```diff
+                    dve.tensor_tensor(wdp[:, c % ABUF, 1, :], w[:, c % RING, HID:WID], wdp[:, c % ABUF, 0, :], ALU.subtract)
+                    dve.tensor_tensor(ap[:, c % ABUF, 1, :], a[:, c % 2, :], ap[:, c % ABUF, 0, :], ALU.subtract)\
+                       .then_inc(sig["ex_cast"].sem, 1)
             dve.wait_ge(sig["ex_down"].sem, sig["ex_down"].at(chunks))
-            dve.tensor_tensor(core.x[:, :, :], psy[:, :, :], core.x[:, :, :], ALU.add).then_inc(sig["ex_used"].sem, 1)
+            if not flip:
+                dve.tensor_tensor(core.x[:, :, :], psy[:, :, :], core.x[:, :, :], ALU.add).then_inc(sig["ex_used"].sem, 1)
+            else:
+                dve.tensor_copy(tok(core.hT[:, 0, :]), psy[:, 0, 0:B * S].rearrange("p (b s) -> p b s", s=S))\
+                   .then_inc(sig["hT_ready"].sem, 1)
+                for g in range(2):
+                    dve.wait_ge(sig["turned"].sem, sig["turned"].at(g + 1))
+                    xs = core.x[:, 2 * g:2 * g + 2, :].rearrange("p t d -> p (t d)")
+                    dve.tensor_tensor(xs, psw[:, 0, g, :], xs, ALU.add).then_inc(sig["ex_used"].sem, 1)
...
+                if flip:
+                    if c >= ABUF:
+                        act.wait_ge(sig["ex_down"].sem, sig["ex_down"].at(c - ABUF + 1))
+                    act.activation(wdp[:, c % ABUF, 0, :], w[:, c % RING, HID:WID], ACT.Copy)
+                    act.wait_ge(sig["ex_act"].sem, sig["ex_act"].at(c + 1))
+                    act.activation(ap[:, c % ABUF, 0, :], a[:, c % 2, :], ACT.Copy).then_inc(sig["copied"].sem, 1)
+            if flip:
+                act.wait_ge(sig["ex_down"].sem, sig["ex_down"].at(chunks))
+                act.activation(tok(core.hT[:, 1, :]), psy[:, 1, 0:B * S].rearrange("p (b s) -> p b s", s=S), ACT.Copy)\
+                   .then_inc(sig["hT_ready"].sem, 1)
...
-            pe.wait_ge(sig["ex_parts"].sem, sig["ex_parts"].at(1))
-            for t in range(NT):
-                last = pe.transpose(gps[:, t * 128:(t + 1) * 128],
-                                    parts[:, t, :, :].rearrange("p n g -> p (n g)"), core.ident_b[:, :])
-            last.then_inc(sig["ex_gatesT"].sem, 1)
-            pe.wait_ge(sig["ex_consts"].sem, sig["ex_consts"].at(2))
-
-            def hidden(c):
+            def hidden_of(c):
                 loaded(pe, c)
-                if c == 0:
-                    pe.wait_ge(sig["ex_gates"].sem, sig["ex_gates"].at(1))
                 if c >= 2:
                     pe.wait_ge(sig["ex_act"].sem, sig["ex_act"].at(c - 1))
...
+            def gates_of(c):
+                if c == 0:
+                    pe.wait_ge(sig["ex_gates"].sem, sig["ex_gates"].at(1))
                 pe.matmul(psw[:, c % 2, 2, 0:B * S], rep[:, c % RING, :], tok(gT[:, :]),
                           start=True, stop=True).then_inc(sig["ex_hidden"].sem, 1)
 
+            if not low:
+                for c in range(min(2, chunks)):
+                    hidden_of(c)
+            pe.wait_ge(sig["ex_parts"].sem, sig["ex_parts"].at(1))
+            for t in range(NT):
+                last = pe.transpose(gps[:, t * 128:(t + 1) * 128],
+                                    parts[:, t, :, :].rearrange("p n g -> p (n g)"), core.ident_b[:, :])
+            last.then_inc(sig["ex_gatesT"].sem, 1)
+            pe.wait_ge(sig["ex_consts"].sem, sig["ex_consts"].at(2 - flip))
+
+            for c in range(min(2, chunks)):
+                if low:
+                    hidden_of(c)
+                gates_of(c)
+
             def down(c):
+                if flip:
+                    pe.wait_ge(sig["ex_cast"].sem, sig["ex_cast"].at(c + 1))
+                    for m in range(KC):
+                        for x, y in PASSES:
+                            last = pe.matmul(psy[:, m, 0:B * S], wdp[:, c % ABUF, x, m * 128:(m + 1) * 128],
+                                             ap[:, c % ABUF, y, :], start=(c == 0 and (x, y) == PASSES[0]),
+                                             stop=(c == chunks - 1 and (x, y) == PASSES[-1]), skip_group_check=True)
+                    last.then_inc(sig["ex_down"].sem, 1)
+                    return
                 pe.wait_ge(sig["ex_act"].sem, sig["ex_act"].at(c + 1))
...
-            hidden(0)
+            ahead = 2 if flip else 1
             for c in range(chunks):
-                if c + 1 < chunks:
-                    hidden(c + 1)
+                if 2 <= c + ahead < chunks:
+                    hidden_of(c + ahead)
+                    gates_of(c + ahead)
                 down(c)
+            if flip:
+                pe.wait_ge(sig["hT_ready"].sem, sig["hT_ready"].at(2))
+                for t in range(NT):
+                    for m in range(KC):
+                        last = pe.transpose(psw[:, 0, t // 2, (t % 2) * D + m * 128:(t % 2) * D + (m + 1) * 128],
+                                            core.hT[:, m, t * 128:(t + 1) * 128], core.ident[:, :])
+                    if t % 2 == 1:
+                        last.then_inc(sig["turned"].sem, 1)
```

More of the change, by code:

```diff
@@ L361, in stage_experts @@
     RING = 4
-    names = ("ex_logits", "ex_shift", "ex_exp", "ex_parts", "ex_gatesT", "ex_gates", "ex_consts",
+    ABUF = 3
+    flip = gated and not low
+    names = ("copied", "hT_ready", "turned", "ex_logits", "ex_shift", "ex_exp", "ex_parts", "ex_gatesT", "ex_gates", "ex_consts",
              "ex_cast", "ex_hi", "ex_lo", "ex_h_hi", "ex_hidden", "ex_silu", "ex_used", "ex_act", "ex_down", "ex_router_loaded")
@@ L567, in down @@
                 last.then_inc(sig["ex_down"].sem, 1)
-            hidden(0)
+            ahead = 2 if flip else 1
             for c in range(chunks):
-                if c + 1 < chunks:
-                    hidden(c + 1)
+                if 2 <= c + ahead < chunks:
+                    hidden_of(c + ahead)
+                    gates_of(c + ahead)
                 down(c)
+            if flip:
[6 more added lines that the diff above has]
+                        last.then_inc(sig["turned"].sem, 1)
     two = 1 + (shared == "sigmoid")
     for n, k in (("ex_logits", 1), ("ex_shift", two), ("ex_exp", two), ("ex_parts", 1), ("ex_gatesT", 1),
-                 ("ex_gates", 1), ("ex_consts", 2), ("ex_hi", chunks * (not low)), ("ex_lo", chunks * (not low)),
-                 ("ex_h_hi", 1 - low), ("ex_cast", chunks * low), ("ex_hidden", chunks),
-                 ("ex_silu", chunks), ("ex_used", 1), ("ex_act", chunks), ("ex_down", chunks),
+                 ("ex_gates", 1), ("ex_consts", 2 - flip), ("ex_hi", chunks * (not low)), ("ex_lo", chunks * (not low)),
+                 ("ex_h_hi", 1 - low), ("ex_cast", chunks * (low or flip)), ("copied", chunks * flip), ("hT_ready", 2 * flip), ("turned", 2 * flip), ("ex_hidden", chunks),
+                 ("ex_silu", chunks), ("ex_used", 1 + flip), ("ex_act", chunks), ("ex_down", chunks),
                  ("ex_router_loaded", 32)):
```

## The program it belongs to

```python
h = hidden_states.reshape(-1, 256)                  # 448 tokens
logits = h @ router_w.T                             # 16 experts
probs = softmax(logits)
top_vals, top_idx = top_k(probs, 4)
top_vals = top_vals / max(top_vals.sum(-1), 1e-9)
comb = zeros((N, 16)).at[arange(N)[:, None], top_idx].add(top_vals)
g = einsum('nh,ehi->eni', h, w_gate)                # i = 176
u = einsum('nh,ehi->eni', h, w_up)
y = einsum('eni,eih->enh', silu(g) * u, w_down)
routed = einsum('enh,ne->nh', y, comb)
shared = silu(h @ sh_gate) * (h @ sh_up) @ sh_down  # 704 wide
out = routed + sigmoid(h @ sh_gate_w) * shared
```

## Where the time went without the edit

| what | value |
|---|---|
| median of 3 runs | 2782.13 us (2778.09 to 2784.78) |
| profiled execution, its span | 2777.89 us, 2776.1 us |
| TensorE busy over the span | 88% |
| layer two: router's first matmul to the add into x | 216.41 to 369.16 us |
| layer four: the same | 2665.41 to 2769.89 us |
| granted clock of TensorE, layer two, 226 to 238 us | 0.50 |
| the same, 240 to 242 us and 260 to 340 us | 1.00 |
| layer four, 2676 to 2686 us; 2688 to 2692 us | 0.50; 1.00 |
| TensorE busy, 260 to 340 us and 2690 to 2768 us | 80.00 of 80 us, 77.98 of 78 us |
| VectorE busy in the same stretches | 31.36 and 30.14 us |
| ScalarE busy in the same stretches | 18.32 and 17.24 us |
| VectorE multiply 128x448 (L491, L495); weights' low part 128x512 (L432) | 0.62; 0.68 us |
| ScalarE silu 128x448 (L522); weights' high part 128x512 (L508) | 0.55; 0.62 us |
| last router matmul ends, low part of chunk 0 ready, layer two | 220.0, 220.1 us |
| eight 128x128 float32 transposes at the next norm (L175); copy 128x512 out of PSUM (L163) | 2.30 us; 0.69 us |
=======
● **Activity**
Among the records above, how many lines contain the word "names"? Answer with the number by itself.

● **Output for this exercise**
2